At very least, this greatly narrows the timeframe and the location of the very first infection. If various vendors at the market were infected with viruses of different lineage within a handful of days of each other, it's completely obvious that this was the site of the first spread. That may seem like an anodyne observation but unfortunately there are still a lot of people who dispute even that much.

I think Bloom is missing something here that would further change his odds in favor of the multiple zoonosis;

https://mobile.twitter.com/jbloom_lab/status/153466370506077...

> Agreed & one scenario under "not seeded by lineage B at market" is seeded by lineage A at market which then evolved into lineage B in humans. Alternatively could have been seeded by lineage A elsewhere & superspreading of derived lineage B at market.

Guo found environmental samples of both Lineage A and Lineage B at the market -- so both were present there -- his second hypothetical would then be highly unlikely.

> But the first sequences reported by Chinese government are lineage B from seafood market. So either outbreak was not seeded by lineage B at market, or something very complicated happened. I suggest the former, Pekar et al suggest the latter.

https://mobile.twitter.com/jbloom_lab/status/153463283456805...

I'm taking this as a statement that he disagrees with Pekar, and believes SARS-CoV-2 probably originated from a single introduction (natural or otherwise) into humans. That seems well beyond "slightly less likely". Am I mistaken?

Pekar's theory makes sense if we believe that sampling in humans has been almost perfectly good, capturing every important lineage. But why would we assume that? Such confidence in the human sampling is particularly odd when Pekar's theory also requires us to believe that sampling in animals has been perfectly bad, since we've still found no animals infected (except those infected by humans).

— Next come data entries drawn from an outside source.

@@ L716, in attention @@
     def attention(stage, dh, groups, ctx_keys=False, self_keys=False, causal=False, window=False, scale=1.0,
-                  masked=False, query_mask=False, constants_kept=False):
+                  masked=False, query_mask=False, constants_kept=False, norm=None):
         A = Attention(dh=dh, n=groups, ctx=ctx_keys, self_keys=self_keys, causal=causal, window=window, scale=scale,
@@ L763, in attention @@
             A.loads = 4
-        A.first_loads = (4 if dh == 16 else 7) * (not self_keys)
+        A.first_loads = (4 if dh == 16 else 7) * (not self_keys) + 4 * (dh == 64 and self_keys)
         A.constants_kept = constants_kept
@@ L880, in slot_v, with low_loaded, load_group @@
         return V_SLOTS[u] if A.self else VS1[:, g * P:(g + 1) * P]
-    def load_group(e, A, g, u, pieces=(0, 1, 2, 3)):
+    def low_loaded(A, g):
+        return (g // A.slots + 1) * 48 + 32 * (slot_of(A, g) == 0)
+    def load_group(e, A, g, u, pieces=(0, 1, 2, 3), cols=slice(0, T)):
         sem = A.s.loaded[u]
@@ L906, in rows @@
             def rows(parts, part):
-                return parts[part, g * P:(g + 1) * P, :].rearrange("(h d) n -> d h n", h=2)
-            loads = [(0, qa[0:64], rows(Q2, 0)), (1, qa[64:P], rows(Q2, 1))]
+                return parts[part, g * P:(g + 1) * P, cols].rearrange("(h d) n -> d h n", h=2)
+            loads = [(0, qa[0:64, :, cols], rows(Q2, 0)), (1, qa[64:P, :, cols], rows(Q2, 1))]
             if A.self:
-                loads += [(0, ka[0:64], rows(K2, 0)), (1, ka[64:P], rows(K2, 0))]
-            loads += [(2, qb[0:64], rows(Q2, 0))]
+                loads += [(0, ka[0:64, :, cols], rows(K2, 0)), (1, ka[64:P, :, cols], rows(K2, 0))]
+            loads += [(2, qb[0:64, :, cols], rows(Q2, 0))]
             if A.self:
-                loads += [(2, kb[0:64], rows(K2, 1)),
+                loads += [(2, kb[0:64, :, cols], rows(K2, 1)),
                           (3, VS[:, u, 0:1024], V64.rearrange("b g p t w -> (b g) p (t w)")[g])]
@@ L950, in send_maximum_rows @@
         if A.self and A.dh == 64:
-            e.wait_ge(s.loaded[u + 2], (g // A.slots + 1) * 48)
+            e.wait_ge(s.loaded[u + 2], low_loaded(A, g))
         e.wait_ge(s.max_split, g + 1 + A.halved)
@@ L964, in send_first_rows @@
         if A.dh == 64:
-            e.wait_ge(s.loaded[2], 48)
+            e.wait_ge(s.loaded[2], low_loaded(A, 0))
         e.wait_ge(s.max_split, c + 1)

Assuming that Lineage A evolved into Lineage B in humans, the hidden ancestors don't need to be less pathogenic than SARS-CoV-2; the IFR is relatively low already, and people die of similar respiratory diseases every day. The novel virus wasn't discovered until mortality became alarmingly high, leaving lots of room for undiagnosed deaths from cryptic spread before that.

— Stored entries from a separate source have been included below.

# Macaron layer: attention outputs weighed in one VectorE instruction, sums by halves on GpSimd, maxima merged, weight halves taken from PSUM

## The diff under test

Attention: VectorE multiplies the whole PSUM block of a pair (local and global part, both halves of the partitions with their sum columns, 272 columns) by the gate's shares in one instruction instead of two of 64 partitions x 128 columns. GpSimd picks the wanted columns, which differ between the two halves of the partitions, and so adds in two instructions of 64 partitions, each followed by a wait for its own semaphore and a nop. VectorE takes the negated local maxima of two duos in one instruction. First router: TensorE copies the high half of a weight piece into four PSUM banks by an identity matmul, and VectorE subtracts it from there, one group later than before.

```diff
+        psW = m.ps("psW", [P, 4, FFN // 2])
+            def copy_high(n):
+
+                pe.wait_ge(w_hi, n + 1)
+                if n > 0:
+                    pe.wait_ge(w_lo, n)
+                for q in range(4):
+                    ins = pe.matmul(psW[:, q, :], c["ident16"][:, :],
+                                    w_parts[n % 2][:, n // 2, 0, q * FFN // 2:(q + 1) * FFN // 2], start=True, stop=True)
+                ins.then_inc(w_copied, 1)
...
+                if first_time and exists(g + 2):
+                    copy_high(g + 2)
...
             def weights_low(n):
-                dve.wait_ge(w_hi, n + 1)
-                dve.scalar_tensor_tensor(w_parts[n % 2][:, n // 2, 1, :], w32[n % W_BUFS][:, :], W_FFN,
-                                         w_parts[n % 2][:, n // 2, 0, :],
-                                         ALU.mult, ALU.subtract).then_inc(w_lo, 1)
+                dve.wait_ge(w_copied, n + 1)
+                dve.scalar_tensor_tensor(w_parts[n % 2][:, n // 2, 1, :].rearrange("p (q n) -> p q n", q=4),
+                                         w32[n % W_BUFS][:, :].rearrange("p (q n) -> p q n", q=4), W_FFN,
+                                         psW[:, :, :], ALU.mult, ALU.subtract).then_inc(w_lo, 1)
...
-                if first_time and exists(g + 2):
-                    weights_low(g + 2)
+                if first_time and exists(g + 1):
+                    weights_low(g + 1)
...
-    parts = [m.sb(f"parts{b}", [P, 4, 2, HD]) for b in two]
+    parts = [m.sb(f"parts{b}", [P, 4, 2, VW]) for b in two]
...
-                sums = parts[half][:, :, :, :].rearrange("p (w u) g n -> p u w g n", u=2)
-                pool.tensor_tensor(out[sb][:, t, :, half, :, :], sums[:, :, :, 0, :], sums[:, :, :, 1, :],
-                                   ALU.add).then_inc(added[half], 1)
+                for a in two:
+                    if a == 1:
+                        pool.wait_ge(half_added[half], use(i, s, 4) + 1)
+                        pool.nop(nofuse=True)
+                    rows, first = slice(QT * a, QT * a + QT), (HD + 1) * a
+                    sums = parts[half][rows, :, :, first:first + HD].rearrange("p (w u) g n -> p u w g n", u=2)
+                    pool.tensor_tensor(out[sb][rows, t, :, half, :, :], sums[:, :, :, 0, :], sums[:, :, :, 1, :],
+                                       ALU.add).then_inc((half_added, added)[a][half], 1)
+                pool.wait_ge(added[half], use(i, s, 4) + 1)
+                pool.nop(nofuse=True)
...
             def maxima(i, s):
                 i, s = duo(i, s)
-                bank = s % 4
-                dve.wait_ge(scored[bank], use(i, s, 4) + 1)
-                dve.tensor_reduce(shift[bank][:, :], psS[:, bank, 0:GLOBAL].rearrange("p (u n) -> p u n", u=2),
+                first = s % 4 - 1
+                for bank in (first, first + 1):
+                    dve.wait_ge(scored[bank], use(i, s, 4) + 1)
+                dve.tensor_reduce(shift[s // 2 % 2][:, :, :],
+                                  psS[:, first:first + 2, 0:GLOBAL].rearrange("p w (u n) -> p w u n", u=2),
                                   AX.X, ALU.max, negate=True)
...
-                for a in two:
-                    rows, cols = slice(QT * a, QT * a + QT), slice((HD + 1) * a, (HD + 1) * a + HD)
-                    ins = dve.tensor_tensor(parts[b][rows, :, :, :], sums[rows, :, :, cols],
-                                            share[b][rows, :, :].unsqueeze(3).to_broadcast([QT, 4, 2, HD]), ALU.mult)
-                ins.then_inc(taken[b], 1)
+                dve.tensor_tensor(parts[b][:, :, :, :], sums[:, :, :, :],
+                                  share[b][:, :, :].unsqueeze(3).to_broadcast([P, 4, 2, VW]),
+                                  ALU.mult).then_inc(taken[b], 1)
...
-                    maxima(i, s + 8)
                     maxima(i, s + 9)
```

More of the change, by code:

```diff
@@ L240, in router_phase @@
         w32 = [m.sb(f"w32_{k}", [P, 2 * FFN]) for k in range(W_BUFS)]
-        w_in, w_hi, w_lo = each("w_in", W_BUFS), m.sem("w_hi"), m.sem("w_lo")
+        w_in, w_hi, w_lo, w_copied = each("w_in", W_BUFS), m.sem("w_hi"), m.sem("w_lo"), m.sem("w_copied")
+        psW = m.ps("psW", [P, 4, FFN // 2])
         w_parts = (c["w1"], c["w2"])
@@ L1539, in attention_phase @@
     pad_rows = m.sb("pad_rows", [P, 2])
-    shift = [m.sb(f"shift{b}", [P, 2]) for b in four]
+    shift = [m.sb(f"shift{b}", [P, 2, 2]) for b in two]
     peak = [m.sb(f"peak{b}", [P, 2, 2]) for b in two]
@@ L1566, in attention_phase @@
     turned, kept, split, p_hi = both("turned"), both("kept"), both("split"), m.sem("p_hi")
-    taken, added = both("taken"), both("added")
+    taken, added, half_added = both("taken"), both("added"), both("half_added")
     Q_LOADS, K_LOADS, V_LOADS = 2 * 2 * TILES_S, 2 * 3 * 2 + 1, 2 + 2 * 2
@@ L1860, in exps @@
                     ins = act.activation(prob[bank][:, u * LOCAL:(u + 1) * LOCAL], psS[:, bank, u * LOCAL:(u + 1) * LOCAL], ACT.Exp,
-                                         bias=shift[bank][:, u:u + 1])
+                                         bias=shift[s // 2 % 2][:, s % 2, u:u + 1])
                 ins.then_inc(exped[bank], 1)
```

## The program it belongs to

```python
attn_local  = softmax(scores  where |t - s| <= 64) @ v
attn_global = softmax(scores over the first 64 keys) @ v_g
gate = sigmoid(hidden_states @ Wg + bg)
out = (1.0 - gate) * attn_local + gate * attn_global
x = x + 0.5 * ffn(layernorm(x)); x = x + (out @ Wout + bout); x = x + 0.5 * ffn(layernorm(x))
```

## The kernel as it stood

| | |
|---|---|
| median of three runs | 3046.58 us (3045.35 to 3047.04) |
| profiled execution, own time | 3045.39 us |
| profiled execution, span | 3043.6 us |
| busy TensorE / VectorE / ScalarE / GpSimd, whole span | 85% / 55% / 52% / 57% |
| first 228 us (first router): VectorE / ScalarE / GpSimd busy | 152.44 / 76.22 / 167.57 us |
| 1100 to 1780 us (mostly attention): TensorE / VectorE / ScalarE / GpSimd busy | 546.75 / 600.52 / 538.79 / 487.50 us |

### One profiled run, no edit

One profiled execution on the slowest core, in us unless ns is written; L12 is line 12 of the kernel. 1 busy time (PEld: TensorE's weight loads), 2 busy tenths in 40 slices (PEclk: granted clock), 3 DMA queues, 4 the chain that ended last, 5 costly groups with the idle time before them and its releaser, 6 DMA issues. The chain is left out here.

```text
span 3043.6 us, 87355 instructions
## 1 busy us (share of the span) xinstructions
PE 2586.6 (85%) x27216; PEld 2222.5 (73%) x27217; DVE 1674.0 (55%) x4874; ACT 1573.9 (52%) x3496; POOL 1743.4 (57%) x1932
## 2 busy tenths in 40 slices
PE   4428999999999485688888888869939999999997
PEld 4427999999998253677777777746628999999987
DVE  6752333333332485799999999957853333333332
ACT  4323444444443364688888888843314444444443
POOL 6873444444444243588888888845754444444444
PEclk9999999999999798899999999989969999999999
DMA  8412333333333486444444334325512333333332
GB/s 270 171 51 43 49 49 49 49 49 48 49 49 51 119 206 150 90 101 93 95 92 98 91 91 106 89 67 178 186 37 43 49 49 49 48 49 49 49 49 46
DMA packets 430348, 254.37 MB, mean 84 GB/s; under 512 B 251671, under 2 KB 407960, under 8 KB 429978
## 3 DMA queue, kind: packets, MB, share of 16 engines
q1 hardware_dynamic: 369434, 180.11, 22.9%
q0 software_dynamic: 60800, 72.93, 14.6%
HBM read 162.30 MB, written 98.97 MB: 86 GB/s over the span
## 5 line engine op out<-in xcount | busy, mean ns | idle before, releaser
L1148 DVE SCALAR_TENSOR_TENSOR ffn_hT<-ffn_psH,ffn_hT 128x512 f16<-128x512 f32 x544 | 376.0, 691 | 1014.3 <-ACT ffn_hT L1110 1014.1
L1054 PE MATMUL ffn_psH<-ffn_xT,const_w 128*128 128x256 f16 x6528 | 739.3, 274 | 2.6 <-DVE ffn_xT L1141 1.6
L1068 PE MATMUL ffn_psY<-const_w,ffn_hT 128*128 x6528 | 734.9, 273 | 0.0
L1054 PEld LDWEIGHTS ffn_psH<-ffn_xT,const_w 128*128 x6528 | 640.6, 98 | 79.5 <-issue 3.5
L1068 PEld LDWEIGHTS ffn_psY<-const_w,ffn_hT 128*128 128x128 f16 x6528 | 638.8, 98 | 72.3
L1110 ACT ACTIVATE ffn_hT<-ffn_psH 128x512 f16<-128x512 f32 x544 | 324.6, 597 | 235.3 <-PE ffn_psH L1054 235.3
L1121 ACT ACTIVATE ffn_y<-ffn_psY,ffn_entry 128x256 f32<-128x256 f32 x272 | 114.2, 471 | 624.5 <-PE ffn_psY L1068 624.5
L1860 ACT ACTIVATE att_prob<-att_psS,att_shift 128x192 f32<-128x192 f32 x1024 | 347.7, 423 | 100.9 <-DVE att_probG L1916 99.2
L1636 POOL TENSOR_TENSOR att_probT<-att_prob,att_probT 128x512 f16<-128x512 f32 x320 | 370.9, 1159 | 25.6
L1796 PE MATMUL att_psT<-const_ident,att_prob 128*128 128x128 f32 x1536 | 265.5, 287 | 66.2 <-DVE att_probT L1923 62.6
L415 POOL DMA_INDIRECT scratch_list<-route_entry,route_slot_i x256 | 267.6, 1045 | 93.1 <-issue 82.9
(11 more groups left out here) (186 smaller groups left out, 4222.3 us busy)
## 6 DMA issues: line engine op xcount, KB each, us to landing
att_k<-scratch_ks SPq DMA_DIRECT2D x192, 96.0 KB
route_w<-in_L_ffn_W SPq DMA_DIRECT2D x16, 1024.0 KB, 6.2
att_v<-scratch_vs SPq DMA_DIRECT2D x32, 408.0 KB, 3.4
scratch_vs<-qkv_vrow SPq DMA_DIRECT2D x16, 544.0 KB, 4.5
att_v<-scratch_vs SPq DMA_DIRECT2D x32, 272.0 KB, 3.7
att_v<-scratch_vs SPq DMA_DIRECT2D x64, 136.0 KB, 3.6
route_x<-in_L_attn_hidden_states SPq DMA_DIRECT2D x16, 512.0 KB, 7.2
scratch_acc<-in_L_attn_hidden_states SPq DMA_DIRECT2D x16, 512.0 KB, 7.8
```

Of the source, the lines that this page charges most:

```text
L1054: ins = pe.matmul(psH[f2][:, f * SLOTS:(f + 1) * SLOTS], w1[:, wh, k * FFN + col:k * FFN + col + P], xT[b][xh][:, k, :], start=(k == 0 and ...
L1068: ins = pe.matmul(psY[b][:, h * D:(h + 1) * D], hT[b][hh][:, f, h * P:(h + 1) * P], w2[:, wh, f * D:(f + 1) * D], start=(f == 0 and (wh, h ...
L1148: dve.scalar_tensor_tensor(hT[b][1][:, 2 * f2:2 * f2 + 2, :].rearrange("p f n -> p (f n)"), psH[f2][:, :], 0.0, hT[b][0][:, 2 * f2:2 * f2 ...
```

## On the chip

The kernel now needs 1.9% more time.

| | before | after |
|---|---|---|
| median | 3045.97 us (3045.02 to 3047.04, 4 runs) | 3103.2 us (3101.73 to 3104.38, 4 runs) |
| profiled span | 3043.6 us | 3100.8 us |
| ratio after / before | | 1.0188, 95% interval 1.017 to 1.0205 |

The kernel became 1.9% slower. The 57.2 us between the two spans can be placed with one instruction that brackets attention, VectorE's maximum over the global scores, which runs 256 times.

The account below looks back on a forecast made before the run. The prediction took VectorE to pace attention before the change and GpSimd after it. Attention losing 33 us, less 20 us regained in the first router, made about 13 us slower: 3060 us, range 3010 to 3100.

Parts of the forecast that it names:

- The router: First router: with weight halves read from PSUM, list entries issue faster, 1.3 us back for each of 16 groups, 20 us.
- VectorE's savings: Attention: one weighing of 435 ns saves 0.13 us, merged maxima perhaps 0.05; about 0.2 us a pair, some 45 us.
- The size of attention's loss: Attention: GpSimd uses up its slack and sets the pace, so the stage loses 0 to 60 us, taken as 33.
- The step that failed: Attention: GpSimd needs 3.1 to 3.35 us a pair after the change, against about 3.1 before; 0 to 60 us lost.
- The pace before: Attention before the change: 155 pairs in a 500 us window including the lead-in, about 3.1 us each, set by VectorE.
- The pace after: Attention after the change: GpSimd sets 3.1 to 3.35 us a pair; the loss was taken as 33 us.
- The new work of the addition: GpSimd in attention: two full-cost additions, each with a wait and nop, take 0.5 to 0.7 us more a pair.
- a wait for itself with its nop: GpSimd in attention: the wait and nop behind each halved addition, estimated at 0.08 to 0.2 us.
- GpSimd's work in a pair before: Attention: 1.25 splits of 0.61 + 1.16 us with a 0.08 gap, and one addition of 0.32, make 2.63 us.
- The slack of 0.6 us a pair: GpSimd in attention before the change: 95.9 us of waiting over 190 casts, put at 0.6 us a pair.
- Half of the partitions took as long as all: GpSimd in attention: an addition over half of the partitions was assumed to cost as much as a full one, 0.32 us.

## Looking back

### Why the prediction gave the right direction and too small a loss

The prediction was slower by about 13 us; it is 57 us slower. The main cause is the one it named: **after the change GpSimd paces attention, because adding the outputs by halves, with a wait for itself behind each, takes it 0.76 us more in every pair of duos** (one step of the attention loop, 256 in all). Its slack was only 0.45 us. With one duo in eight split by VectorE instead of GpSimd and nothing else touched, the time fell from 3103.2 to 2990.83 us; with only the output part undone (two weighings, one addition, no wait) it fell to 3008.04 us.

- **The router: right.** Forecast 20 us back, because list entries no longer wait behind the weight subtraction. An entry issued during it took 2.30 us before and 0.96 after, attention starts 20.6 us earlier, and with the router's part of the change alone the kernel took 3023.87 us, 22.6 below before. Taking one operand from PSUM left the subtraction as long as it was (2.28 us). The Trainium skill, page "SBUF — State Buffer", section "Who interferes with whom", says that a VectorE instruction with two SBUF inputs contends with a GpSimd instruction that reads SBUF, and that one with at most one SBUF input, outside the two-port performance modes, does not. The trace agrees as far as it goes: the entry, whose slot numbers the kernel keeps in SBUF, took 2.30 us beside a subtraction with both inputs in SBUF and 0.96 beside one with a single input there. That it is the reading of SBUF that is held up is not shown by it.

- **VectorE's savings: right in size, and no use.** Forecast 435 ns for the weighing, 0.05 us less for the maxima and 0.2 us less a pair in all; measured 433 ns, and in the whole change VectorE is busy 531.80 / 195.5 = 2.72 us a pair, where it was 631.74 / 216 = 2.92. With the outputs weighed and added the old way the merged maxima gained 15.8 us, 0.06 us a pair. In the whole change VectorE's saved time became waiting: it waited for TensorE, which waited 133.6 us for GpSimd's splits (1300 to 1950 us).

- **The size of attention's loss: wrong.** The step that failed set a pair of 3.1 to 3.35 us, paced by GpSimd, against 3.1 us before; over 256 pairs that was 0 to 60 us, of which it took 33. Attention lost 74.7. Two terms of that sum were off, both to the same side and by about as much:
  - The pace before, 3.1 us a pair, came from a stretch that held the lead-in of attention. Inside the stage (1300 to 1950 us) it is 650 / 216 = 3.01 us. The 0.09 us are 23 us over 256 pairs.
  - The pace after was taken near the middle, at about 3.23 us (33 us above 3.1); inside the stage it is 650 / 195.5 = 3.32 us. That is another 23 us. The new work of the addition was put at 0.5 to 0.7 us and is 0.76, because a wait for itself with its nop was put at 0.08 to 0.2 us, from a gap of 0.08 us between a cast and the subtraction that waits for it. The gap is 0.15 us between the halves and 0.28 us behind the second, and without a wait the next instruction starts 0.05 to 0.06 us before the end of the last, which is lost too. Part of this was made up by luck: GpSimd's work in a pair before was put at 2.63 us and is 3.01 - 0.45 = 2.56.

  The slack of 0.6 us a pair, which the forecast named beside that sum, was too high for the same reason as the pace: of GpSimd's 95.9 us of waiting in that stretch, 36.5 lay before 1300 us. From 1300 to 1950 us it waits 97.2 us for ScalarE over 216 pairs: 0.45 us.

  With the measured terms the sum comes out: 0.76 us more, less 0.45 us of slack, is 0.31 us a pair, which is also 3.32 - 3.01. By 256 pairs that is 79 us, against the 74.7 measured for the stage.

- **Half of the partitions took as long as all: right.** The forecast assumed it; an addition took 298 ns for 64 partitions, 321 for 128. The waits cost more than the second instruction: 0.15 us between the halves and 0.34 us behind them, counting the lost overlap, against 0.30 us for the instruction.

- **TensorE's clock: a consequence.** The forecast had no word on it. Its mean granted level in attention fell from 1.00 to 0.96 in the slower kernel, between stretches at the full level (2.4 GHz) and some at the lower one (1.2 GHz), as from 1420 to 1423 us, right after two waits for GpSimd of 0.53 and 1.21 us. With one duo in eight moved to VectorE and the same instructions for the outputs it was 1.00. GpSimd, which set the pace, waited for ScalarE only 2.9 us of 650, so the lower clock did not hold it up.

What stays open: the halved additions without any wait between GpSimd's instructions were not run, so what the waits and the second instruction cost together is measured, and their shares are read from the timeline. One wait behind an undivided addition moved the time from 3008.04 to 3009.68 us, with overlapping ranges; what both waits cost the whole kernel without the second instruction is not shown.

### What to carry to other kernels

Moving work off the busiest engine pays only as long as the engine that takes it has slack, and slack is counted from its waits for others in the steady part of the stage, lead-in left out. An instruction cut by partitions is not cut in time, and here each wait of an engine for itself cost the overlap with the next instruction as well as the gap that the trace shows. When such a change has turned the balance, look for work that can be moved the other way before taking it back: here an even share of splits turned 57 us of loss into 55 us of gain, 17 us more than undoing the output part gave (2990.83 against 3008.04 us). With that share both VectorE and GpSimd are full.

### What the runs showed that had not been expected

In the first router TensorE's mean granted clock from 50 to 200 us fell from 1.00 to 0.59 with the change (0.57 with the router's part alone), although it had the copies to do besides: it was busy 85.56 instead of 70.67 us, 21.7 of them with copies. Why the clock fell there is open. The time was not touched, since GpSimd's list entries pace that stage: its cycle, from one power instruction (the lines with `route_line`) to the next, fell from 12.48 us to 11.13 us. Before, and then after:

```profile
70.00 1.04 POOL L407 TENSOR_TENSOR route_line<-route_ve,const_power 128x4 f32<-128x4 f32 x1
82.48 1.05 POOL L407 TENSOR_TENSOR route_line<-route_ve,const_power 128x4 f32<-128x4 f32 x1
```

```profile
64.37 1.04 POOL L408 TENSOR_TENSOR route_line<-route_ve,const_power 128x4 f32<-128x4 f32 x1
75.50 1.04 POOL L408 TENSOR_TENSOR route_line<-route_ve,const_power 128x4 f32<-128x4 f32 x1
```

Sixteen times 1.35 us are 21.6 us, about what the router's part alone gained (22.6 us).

> Guo found environmental samples of both Lineage A and Lineage B at the market -- so both were present there -- his second hypothetical would then be highly unlikely.

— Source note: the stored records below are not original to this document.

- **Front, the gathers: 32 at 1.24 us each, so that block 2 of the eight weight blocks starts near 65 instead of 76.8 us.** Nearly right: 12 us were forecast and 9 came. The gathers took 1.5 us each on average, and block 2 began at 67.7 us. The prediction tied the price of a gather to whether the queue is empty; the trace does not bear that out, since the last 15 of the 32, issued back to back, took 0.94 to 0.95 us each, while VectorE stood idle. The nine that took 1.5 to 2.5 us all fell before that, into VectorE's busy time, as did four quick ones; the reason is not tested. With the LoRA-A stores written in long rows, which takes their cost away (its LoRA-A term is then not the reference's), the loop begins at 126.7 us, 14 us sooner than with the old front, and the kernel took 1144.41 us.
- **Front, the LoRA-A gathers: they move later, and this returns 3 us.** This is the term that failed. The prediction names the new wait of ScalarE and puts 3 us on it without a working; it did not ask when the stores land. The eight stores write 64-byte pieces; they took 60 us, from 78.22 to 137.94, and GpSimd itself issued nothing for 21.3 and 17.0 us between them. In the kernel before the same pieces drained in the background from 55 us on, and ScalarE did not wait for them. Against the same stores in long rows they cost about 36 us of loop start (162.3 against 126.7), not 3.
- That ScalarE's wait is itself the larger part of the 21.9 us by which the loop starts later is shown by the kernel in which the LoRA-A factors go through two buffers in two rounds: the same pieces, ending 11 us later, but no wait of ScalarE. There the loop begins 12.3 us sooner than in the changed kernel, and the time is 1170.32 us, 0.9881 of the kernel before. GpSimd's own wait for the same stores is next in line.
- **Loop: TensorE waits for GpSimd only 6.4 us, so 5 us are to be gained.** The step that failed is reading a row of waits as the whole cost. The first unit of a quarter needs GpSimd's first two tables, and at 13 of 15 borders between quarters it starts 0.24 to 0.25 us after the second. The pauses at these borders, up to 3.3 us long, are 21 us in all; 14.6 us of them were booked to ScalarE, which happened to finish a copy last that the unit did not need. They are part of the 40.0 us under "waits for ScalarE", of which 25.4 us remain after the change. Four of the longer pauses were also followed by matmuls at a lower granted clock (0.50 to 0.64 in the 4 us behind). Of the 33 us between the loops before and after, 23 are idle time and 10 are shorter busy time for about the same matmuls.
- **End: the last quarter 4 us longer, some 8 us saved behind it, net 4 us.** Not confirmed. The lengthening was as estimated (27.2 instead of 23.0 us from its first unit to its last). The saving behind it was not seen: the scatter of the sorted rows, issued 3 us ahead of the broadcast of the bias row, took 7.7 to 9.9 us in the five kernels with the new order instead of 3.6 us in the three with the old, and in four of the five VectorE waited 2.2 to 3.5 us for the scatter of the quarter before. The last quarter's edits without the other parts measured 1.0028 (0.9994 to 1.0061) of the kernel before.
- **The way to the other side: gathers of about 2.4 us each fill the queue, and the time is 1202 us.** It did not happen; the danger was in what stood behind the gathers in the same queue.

Why does that make his second hypothetical highly unlikely? I don't understand why two zoonotic introductions into the market are more likely than two human introductions into the market. Perhaps you'd expect to see other sparks thrown off from the cryptic human spread; but almost all chains of transmission die out, with highly stochastic spread until enough people get infected for the central limit theorem to take over. So the absence of intermediate lineages doesn't seem too significant to me, especially when the "missing link" (if it even exists; I'll again note the lineages could have formed in a single human-to-human transmission) is literally just a single SNP from either lineage.